- Education: University of Fribourg Lund University
- Scientific career
- Workplaces: University of Cambridge
- Thesis: Apoptosis and excitotoxicity in the death of cultured and grafted dopaminergic neurones (1999)
- Website: https://www.ceb.cam.ac.uk/directory/gabriele-kaminski-schierle

= Gabriele Kaminski Schierle =

Swiss academic and scientist

Gabriele Kaminski Schierle is a Austrian academic who is a professor of Molecular Neuroscience at the University of Cambridge. Her research considers the molecular mechanisms that underpin neurodegenerative disease. She was awarded the 2026 British Biophysical Society Sosei Heptares Prize for Biophysics.

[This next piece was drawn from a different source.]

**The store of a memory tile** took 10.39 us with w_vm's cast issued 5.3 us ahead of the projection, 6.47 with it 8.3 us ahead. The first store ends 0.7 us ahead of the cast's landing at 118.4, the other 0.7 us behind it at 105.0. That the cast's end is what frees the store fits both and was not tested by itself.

== Early life and education ==
Schierle studied biology at the University of Fribourg. She moved to Lund University for her doctorate, where she investigated strategies to increase the survival rate of neurons in the brains of people with Parkinson's disease. Her PhD research was supported by a Marie Curie doctoral fellowship and funding from the Parkinson's Foundation. The neuron transplant was successful. She was supported by a Wellcome Trust Fellowship to move to the University of Cambridge, where she started working on the molecular biology of neurodegenerative disease.

== Research and career ==
Schierle has developed experimental approaches to investigate neurodegenerative disease. In particular, she is interested in the mechanisms that cause proteins to misfold and form aggregates. These aggregates are commonly observed in Alzheimer's disease, Parkinson's disease and Huntington's disease. The aggregation of proteins causes brain cells to shrink and die, and can result in memory loss and personality changes. She has demonstrated that excess calcium in the brain plays a role in Parkinson's disease. Schierle used small sensors (fluorescent polymeric thermometers) to monitor internal cell temperatures (intracellular thermogenesis), and showed that when amyloid-beta aggregates it releases heat that triggers more aggregates to form. She showed that a potential therapeutic target for Alzheimer's disease could be used to prevent aggregation and lower internal cellular temperatures. She used Terahertz spectroscopy to demonstrate that water is critical for whether or not proteins aggregate.

In 2026, Schierle was awarded the British Biophysical Society Sosei Heptares Prize for Biophysics.